[EXERCISE] From the entries below, return exactly the lines beginning at the one that contains "numbers the cross" and ending at the one that contains "2. Numbering. B=8, so", both of them included, and only those lines.

[DATA TO USE]
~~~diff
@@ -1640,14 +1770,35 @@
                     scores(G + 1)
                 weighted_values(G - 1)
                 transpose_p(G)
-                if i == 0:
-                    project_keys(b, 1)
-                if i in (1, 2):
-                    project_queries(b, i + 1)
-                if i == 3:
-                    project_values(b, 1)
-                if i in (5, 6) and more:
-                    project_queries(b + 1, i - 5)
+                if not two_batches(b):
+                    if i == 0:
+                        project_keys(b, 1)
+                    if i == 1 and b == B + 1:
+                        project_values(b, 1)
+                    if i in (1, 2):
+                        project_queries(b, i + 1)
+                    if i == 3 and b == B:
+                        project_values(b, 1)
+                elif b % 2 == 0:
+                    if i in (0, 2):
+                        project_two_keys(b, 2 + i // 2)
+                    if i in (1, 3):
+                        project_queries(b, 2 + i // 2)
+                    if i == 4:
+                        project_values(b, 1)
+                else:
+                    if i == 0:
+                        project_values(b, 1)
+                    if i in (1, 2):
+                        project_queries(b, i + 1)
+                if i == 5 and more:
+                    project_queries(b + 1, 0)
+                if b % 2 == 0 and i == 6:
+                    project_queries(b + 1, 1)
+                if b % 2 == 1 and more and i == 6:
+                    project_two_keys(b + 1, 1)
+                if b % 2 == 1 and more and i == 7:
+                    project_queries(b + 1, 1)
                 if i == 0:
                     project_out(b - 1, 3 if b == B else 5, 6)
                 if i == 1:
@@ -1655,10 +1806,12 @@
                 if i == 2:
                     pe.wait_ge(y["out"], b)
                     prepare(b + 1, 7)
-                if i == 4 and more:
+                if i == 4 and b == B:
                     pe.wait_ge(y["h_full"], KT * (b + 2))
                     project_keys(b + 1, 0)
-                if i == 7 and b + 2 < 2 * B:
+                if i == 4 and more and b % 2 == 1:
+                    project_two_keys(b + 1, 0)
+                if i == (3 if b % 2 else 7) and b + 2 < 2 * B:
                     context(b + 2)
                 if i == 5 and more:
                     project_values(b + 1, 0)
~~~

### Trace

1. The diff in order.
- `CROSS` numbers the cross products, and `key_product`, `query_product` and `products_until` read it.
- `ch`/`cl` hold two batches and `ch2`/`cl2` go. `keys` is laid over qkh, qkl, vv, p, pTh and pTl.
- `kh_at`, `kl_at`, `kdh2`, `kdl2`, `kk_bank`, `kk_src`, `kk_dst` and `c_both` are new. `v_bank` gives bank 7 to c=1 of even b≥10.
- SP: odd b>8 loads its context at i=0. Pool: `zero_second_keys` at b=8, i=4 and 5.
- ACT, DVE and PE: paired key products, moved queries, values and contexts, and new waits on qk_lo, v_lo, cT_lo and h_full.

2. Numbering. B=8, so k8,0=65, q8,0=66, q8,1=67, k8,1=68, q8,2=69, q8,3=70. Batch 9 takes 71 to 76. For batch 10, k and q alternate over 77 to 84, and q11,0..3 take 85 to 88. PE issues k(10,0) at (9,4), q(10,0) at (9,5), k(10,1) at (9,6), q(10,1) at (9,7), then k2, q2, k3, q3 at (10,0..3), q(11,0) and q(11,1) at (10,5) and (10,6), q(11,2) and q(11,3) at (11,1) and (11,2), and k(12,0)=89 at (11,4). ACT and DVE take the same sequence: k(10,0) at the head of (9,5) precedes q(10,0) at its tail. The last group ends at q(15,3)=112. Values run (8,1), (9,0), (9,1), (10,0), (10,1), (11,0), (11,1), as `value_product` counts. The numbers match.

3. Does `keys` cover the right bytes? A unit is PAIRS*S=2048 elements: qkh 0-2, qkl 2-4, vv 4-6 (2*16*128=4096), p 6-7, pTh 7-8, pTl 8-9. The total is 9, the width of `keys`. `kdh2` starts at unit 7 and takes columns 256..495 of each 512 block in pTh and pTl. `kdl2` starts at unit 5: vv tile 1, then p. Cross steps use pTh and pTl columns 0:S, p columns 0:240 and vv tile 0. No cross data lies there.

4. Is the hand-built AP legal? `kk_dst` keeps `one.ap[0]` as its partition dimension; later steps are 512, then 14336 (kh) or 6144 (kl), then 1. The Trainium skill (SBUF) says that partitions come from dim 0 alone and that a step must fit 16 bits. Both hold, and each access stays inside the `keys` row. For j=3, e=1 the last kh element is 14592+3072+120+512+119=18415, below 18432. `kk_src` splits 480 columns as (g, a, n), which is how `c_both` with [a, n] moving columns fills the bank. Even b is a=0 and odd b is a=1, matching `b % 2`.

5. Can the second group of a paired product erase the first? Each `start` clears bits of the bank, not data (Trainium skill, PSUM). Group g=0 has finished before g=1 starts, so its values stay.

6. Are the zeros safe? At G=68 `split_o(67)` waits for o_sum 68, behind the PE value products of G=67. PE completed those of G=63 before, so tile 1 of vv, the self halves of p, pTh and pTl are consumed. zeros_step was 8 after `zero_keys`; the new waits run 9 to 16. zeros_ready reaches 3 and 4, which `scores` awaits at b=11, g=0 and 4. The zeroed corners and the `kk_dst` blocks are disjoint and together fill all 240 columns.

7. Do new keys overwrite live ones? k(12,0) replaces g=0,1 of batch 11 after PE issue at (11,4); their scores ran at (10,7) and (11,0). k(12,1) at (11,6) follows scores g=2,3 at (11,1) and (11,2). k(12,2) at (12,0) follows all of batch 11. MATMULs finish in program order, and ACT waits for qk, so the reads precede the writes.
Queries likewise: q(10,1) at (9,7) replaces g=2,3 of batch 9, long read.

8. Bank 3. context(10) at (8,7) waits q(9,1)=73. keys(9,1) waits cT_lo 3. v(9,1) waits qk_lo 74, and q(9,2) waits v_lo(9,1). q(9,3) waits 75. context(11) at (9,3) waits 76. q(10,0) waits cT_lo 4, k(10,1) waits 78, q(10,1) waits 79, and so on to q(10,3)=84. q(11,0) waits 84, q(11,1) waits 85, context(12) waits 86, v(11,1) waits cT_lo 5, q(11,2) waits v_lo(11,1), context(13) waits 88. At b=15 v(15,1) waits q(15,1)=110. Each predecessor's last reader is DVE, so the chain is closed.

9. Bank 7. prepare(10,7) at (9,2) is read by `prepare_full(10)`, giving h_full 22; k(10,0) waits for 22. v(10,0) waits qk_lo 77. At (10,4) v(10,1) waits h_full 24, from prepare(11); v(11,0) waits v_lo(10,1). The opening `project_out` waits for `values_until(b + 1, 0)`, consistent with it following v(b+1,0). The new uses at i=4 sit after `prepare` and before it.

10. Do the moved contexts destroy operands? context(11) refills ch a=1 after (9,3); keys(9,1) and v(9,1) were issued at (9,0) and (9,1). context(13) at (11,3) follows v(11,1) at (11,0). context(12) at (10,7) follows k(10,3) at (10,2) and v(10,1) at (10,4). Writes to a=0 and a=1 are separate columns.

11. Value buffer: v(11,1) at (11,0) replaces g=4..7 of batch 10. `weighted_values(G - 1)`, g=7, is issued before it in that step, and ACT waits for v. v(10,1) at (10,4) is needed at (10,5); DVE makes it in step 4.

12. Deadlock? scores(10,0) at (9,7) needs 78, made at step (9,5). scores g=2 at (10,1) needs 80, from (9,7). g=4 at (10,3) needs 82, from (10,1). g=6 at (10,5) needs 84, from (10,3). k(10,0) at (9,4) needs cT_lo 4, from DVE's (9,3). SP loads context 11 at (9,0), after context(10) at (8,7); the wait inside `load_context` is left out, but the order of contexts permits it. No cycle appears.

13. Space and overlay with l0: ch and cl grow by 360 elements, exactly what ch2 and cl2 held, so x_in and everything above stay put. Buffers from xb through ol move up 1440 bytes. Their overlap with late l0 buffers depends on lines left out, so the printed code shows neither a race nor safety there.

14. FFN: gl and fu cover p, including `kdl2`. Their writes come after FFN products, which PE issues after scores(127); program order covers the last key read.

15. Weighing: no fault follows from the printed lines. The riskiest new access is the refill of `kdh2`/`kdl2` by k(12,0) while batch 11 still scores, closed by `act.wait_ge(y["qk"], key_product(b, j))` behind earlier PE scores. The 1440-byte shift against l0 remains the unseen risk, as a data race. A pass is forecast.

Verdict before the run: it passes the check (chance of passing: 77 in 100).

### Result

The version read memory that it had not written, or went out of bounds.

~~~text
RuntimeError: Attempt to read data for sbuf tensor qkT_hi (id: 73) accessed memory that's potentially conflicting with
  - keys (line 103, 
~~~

[EXERCISE SOLUTION]
- `CROSS` numbers the cross products, and `key_product`, `query_product` and `products_until` read it.
- `ch`/`cl` hold two batches and `ch2`/`cl2` go. `keys` is laid over qkh, qkl, vv, p, pTh and pTl.
- `kh_at`, `kl_at`, `kdh2`, `kdl2`, `kk_bank`, `kk_src`, `kk_dst` and `c_both` are new. `v_bank` gives bank 7 to c=1 of even b≥10.
- SP: odd b>8 loads its context at i=0. Pool: `zero_second_keys` at b=8, i=4 and 5.
- ACT, DVE and PE: paired key products, moved queries, values and contexts, and new waits on qk_lo, v_lo, cT_lo and h_full.

2. Numbering. B=8, so k8,0=65, q8,0=66, q8,1=67, k8,1=68, q8,2=69, q8,3=70. Batch 9 takes 71 to 76. For batch 10, k and q alternate over 77 to 84, and q11,0..3 take 85 to 88. PE issues k(10,0) at (9,4), q(10,0) at (9,5), k(10,1) at (9,6), q(10,1) at (9,7), then k2, q2, k3, q3 at (10,0..3), q(11,0) and q(11,1) at (10,5) and (10,6), q(11,2) and q(11,3) at (11,1) and (11,2), and k(12,0)=89 at (11,4). ACT and DVE take the same sequence: k(10,0) at the head of (9,5) precedes q(10,0) at its tail. The last group ends at q(15,3)=112. Values run (8,1), (9,0), (9,1), (10,0), (10,1), (11,0), (11,1), as `value_product` counts. The numbers match.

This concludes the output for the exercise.